Она попыталась улыбнуться, примиряясь с этим. Но улыбки не вышло, а в уголках рта обозначились две еле заметные складочки. Первые, но не последние.
Сороки за конным двором успокоились, перестали кричать.
29
Распутица начинается в апреле.
Сначала садятся, прижимаются к земле снега. Разноголосые ручейки начинают точить их, а плечистые косогоры словно бы стряхивают с себя одним махом и смотрят победно на еще заснеженные низины. Но и по логам и низинам устремляются уже не ручейки, не ручьи, а потоки. Не певучие, а ворчащие гневно. Им не терпится, они все дальше отталкивают белые берега друг от дружки, увлекая за собой слеги и мостики, уроненные с берега на берег деревья.
Проселки становятся болотами. Пудовые комья глины липнут к сапогам и конским копытам. Но и эти каторжные дороги ведут только к берегам рек и возомнивших себя реками ручьев.
Через два ручья — сразу за Чарынью и километрах в семи от деревни — Виктор Шугин перешел. Оба пугали его стремительностью ледяной воды, хлипкостью переброшенных через нее жердочек. Но Виктор выдрал из ближней изгороди кол, чтобы опираться, и они смирились.
За вторым ручьем потянулся сравнительно сухой участок дороги. Шугин заторопился, стараясь как можно скорее миновать его: по худой дороге можно было идти, ни о чем не думая. Она так выматывала, что для раздумий не оставалось сил. А Шугин не хотел ни о чем задумываться.
На девятом километре дорогу пересекла Лужня. Утром Виктор легко перебрался через нее. Река не суетилась подобно ручьям, не грозилась, не плевалась пеной. Без спешки, без суеты копила силу, вбирая в себя сотни ручейков и ручьев.

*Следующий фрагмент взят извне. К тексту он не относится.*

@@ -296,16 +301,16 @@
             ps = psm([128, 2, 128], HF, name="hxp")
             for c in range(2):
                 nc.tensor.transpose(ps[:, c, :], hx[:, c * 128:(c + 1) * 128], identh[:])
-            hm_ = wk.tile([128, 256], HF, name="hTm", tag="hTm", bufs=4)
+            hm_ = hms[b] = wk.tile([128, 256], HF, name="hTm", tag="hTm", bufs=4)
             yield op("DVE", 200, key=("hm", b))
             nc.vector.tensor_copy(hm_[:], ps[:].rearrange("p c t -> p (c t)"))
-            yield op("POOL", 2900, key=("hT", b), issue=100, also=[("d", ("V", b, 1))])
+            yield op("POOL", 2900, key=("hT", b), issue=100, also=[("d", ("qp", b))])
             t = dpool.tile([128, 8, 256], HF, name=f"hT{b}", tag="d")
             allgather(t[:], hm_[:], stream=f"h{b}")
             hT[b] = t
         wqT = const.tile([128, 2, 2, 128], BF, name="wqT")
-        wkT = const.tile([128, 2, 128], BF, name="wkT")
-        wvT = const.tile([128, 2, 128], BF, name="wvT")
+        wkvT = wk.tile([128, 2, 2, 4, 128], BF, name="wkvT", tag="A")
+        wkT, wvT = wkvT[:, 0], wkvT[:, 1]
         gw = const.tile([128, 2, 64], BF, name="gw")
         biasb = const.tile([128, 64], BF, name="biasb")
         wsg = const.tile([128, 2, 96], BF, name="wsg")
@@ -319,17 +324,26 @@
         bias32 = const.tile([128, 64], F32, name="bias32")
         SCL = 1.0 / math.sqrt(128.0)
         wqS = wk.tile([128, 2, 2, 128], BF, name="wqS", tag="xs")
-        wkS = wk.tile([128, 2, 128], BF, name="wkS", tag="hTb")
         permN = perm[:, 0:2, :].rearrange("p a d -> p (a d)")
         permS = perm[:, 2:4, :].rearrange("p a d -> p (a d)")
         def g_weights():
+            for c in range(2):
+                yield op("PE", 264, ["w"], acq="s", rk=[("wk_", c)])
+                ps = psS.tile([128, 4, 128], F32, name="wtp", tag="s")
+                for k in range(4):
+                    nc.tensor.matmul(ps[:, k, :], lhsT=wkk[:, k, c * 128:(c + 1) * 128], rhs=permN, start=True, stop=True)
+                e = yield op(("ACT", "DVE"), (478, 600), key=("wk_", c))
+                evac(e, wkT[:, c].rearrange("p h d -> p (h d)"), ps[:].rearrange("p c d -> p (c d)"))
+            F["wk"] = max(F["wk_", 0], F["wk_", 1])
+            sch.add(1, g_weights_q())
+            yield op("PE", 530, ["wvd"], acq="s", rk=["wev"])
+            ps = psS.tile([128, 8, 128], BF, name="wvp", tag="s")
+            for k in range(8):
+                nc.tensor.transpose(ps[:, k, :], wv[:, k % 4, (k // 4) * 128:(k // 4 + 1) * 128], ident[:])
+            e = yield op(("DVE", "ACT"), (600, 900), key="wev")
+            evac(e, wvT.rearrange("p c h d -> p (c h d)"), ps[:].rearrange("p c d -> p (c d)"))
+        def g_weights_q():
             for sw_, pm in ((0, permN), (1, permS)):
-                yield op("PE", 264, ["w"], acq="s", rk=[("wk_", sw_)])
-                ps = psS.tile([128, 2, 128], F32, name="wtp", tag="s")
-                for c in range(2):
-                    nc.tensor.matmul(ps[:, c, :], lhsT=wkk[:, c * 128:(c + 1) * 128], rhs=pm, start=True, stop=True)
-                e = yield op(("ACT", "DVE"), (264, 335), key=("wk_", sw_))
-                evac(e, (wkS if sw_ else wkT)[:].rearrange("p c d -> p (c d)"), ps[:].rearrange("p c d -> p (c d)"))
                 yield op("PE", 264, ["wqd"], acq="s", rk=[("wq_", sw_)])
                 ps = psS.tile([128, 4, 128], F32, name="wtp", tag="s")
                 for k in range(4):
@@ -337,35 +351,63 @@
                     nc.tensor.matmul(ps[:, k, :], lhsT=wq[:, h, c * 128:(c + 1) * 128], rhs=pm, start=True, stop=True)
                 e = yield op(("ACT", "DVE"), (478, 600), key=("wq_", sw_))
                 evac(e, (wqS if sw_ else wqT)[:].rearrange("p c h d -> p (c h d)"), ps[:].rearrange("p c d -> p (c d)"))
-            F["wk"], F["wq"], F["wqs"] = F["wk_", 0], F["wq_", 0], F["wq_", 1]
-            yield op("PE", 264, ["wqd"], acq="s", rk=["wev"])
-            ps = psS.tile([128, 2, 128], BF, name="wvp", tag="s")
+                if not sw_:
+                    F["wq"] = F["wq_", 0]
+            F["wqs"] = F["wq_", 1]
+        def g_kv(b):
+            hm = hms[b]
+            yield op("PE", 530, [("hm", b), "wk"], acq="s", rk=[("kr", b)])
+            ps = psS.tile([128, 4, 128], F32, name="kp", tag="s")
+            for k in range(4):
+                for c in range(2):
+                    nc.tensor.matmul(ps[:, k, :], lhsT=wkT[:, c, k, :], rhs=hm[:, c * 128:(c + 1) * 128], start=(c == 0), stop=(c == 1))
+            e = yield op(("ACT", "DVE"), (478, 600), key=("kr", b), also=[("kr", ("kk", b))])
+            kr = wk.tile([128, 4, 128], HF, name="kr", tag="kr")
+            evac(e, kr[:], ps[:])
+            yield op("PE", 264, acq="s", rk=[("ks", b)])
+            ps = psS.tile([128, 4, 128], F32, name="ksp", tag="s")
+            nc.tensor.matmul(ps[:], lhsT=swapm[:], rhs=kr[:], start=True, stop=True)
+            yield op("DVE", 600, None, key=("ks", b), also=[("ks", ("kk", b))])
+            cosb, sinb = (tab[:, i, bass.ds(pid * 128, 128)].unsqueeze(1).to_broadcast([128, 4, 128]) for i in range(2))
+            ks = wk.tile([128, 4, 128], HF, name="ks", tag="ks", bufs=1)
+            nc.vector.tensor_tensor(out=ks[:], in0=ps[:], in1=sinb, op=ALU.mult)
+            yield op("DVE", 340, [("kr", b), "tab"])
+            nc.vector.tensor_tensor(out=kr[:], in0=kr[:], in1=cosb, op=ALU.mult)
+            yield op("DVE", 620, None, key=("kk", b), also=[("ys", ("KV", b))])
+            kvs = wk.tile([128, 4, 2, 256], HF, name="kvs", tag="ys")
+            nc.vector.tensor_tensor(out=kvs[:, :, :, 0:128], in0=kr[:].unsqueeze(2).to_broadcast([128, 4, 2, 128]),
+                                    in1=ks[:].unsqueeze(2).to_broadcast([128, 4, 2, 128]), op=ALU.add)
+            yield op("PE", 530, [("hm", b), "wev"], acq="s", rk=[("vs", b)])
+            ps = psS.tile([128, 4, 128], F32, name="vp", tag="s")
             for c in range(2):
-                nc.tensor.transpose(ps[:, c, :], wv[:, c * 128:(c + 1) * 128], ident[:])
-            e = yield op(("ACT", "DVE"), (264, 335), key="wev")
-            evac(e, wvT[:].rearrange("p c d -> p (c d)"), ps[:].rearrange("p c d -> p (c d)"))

Шугин спустился к воде и закурил. Помахав спичкой, чтобы сбить пламя, посмотрел на противоположный берег. Каких-то полсотни метров отделяло берег от берега. Две забереги, сажени по две шириной. Темный, как бы пропитавшийся водой, но безусловно крепкий еще лед меж ними. За пять или шесть часов льду ничего не сталось, а утром по нему можно было на тракторе ездить.

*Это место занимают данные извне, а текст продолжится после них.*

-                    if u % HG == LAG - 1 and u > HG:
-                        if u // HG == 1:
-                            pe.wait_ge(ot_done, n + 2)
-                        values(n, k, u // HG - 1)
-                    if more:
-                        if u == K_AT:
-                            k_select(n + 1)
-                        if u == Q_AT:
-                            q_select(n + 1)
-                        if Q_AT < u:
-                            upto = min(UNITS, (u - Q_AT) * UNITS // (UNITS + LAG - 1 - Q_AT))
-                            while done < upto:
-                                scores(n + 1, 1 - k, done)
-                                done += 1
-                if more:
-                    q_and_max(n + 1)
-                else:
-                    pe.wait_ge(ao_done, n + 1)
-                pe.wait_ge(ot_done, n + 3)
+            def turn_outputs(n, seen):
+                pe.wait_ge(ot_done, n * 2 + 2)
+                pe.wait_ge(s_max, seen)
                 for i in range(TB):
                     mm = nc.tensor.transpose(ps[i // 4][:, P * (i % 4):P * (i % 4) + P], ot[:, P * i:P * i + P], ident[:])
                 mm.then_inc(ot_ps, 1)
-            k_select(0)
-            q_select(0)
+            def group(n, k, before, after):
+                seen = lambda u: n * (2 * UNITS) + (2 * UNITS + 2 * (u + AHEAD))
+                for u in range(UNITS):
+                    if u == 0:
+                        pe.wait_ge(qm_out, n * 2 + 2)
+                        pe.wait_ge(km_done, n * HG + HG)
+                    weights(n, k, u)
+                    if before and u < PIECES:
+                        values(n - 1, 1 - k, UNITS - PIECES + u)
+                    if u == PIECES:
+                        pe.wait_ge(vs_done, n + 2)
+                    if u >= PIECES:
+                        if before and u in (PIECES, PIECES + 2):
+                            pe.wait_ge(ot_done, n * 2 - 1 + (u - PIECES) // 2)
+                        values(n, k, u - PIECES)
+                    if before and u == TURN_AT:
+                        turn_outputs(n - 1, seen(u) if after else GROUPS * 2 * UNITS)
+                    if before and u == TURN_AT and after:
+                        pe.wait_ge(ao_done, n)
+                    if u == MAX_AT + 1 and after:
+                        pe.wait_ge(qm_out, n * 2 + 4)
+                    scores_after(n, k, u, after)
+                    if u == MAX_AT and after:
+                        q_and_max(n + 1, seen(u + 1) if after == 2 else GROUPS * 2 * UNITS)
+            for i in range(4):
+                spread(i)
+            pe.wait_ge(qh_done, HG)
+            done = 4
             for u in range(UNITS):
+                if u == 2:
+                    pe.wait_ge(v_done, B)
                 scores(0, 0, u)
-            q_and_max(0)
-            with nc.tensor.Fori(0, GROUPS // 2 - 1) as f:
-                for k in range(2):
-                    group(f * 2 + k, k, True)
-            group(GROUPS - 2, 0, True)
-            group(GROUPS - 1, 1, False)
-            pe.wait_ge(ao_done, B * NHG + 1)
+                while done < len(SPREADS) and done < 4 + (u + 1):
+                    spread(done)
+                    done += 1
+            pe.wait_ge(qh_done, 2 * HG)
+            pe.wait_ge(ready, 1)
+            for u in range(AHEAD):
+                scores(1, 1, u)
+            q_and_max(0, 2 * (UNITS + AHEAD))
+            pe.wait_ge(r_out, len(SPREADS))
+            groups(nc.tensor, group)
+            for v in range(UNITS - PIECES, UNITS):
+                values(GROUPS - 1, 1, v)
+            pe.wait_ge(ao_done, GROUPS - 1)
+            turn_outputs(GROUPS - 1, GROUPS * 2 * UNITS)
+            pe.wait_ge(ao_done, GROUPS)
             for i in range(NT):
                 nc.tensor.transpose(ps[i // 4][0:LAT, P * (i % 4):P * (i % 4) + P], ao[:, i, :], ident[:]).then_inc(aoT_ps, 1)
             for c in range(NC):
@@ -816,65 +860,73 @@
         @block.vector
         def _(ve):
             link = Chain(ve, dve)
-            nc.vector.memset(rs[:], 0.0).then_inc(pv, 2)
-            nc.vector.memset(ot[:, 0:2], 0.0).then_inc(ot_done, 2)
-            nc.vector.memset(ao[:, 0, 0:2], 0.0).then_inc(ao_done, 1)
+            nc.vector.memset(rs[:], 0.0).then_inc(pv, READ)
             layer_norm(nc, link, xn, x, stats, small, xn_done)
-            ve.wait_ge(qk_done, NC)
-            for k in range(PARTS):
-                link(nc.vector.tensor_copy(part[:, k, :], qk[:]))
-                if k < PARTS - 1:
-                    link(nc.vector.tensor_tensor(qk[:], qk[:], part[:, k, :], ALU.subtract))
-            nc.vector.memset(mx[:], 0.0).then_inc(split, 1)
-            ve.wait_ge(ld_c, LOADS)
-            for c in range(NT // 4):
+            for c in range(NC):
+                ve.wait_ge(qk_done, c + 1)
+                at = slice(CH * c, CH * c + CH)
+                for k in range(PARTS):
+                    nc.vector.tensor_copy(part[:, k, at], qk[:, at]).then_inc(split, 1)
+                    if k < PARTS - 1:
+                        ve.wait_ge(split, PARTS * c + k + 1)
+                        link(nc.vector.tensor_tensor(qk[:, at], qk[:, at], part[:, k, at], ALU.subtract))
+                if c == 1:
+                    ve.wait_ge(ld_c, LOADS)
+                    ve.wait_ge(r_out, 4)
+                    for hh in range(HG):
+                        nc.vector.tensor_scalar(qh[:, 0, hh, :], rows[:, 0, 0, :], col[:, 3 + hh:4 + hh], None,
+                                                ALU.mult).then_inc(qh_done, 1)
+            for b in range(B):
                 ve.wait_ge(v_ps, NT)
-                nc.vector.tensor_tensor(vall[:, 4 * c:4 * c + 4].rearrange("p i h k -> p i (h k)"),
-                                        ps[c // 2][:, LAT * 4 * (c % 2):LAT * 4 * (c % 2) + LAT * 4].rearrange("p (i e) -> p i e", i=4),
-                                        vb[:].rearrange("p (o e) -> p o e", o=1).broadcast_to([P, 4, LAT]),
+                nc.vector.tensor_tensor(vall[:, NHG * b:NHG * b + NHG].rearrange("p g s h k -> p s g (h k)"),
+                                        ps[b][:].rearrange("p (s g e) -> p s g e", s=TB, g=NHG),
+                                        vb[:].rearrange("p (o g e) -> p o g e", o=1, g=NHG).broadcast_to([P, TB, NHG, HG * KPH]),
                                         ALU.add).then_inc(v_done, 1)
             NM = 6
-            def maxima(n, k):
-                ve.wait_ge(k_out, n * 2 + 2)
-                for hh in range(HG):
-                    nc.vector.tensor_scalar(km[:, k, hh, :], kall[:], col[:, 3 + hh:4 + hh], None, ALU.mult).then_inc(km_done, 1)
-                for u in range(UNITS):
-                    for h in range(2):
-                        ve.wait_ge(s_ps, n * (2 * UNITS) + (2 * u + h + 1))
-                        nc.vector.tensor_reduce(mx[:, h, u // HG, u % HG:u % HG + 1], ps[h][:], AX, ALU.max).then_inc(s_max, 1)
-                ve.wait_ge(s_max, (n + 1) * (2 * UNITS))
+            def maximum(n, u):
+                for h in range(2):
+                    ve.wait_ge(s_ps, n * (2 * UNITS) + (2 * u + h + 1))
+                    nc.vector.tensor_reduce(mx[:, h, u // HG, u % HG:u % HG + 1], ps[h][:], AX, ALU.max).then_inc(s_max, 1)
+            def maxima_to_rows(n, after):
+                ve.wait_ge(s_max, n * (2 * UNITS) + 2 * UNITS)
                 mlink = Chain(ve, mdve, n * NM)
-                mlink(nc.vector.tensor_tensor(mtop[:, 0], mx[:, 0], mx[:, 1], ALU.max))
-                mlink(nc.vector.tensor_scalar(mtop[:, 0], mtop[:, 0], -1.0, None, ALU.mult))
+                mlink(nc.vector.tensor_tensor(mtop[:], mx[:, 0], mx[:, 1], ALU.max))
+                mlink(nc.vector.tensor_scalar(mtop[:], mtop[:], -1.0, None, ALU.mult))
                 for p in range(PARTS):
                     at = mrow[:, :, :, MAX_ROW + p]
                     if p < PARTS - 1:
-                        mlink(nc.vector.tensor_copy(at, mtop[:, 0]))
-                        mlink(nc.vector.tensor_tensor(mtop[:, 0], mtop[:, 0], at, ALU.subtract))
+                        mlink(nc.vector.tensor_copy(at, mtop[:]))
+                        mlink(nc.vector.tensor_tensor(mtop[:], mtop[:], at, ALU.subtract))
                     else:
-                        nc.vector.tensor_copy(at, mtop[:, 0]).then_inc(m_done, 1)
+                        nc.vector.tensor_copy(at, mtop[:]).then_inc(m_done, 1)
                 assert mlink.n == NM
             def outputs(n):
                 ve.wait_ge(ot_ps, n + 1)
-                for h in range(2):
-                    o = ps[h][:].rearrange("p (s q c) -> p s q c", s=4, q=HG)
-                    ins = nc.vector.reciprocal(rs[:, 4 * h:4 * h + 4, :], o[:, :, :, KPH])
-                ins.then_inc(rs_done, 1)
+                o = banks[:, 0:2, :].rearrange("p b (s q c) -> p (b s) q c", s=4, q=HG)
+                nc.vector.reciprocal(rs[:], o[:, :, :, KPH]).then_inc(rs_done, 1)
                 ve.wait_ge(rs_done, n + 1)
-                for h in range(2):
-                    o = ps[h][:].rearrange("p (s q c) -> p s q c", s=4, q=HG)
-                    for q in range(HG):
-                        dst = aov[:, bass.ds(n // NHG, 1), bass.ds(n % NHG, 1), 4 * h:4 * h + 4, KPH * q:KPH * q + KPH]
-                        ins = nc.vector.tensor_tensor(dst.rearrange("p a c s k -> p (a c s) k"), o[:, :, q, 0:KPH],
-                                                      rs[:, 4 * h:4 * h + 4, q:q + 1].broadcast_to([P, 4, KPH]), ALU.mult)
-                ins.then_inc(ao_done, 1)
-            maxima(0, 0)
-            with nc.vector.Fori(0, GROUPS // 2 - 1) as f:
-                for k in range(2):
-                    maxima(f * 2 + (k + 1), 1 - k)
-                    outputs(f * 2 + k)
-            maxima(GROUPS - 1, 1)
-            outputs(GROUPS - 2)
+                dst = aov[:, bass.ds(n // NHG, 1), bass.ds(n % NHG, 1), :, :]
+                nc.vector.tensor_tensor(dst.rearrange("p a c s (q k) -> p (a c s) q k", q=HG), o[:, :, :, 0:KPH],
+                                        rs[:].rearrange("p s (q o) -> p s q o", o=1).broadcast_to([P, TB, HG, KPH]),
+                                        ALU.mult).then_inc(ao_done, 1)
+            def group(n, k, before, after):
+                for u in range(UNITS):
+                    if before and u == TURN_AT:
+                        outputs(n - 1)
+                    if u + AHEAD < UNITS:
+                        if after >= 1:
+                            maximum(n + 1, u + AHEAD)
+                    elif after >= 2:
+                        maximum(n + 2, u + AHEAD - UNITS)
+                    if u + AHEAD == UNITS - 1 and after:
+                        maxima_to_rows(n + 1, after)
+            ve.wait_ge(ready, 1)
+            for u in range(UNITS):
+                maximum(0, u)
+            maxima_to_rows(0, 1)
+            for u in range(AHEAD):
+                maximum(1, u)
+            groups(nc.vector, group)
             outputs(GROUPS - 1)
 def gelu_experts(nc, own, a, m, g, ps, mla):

Забереги, правда, стали чуть-чуть пошире. По крайней мере у того берега, на котором курил Шугин. Концы двух жердей, им же проложенных со льда на берег, теперь купались в воде. Можно протянуть руку и достать их. Подтащить чуть ближе, благо берег пологий, а на льду жерди лежат с запасом. Не страшно и так оставить: подумаешь, сделать пару шагов по затопленным еланям! Сапоги резиновые, воды поверх жердей по колено не будет…
Бросив в воду окурок, Шугин поискал взглядом пень или сухую кочку, но увидел только расколотую ступицу от колеса. Ладно, можно и на ней посидеть. Торопиться ему некуда, почему бы не передохнуть? Путь долгий еще… Черт его знает, какой он длины, этот путь? Где кончится? Чем? Куда он вообще идет, Виктор Шугин? Непонятно!…

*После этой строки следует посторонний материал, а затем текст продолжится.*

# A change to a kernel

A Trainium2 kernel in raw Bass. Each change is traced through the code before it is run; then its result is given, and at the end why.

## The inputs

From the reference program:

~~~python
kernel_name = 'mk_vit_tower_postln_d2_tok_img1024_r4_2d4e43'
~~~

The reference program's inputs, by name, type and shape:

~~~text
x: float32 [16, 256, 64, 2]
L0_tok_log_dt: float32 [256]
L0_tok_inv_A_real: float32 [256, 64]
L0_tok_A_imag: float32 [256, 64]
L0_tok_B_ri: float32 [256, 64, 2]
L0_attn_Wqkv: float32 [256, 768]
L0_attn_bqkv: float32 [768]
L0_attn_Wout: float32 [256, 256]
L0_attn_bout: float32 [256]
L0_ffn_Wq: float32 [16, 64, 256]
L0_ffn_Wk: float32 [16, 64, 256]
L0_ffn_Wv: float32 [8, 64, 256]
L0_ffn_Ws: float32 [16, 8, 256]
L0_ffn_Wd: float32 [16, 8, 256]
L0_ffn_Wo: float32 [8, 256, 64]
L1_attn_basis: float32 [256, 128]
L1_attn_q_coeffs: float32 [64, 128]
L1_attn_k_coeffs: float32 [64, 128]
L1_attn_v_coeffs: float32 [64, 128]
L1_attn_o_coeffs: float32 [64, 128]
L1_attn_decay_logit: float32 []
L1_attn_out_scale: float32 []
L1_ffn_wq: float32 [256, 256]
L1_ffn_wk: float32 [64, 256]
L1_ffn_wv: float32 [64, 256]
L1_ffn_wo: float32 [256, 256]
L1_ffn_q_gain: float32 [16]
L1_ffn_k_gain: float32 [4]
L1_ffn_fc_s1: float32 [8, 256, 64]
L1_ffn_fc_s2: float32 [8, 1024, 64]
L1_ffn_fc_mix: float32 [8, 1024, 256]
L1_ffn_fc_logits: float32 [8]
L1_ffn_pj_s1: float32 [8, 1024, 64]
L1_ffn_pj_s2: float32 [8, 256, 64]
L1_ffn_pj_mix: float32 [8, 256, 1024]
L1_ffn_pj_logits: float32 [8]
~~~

Он иронически усмехнулся и полез за новой папиросой. Разминая ее, покосился на колеблемые током воды концы жердей: мост неизвестно куда. Тот еще мост! Как он переходил по нему?
Мысли Шугина улетели к следующей переправе, что под самым Сашковом. Пожалуй, на Вижне забереги пошире! Конечно, шире! И наверное, унесло бревно, выручившее утром. Думать нечего, унесло!
— Распутица, — объяснил он сам себе и выпятил нижнюю губу, словно дразнился.
Дым папиросы отдал жженой бумагой. Шугин отшвырнул окурок, потом попытался плевком потушить его. Поднялся, засунул руки в карманы и, лениво волоча ноги, вернулся к воде. Долго смотрел на колышимые ею жерди. Выковырнув носком сапога округлый камешек, перекатил его, потом движением ноги швырнул в воду. Уже не объясняя, а как бы оправдывая что-то, повторил:
— Распутица…
И, рывком повернувшись, пошел обратно — прочь от реки, навстречу двум мутным тоненьким ручейкам, бегущим по размытым, с рыхлыми краями, колеям. И, странно, чем дальше он уходил, тем тверже, размашистее шагал, хотя выше по косогору размытая дорога не становилась лучше.
КОГДА РАСХОДИТСЯ ТУМАН
1
Мир был беспредельно просторным, взгляд упирался не в четкие, хорошо различимые предметы, а в голубоватую дымку далей. За далями — опять дали, океан зеленых, синеющих к горизонту гребней — сопки. Наверное, они зыбились и текли, как волны реки, но разве что одна вечность могла замечать их зыблемость.
Генка не замечал, хотя ему вряд ли приходило в голову, что вечность и он, Генка Дьяконов, не одно и то же. Его не поражала просторность мира — не видел иного, кругозор никогда не ограничивали каменные громады домов, красные огни светофоров не закрывали дорог. Только из книг, кинофильмов да рассказов бывалых людей Генка знал о городах, тесных и суетливых, как ульи.
В мире, окружавшем его, никто не суетился, не спешил. Сама жизнь ратовала за неторопливость: загодя, зимой, следовало готовиться к весне, с весны — к зиме. В мае, пока не появилась мошка?, рубили и сплавляли дрова, чтобы к октябрю просохли, стали звонкими. В феврале вязали сети, налаживали самоловы и катали сковородками дробь, хотя река вскрывалась иногда только к концу мая, так что табуны гусей пролетали, не дождавшись ледохода, не встречаемые выстрелами с чо?куров — торосов на лобовых камнях шиверы.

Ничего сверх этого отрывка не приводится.